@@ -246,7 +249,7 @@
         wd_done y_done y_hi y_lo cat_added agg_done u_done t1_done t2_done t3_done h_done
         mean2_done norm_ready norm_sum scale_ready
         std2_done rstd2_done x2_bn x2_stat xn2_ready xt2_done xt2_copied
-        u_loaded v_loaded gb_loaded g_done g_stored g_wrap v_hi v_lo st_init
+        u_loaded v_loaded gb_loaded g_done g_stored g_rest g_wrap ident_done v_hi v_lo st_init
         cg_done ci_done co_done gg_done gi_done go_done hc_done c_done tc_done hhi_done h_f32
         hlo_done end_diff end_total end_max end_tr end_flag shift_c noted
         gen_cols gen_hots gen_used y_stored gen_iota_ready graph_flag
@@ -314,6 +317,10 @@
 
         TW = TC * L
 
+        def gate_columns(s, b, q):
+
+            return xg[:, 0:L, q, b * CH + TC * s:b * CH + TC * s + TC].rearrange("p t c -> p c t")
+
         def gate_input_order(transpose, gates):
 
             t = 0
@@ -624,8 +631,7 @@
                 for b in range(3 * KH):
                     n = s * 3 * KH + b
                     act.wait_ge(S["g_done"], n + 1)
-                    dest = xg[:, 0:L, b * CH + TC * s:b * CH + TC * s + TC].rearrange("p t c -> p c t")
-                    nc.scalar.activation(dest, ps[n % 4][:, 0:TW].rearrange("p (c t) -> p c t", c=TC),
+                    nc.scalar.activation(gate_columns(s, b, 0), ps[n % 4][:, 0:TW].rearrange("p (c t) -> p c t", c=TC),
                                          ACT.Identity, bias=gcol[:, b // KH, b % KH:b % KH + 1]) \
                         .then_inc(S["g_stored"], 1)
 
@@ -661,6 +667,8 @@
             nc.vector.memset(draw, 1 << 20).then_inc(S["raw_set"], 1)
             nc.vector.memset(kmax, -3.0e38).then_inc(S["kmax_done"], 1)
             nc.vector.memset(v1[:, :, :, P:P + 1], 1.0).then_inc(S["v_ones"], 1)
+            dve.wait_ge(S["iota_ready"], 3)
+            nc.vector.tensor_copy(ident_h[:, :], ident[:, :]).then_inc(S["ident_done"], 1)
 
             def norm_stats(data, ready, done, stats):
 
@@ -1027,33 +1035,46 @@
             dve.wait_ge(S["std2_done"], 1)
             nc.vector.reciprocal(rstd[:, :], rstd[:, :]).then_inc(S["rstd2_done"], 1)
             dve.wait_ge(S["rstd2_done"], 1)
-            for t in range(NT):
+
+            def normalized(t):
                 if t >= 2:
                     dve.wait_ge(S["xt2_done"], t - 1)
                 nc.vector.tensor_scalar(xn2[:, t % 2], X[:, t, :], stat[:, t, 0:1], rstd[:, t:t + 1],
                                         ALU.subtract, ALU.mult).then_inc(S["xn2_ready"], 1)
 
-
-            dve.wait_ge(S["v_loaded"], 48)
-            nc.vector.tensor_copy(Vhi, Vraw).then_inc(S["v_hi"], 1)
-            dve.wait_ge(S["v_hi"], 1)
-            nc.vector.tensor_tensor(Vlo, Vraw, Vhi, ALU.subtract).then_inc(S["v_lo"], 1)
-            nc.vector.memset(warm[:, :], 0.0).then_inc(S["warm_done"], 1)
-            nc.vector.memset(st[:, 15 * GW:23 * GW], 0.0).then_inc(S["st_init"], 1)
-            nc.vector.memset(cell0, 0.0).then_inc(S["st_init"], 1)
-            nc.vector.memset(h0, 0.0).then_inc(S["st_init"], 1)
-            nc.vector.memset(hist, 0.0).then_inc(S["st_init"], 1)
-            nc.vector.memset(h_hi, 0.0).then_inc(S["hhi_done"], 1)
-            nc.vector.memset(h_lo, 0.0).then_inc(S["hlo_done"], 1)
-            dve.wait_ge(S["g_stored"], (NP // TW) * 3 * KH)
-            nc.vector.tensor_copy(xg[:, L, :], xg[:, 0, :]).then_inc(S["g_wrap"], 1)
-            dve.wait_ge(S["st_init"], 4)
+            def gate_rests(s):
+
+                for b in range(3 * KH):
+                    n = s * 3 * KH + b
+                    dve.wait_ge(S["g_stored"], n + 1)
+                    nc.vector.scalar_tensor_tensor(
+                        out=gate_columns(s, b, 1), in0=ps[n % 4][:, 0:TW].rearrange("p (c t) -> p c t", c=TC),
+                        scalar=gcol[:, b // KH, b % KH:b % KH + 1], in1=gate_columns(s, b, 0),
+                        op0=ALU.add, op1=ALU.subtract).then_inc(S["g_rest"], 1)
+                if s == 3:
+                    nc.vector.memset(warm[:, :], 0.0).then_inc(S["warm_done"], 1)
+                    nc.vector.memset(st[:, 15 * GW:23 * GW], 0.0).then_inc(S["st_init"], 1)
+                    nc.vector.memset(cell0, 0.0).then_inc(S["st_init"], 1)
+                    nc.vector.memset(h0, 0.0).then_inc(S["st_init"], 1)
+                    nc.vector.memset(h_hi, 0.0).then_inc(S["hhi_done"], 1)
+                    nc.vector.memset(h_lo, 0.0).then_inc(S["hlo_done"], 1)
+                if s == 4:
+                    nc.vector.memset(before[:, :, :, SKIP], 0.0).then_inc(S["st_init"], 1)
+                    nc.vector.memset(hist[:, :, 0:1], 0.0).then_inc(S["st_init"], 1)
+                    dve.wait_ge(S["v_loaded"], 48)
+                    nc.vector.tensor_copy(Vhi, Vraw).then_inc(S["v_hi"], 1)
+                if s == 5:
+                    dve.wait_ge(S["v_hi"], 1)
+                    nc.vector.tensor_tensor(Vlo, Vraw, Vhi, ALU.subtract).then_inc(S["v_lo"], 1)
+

**WORK REQUEST**. A count is needed of the lines in the entries that contain "hist". Supply only that number.

**TASK OUTPUT**. 2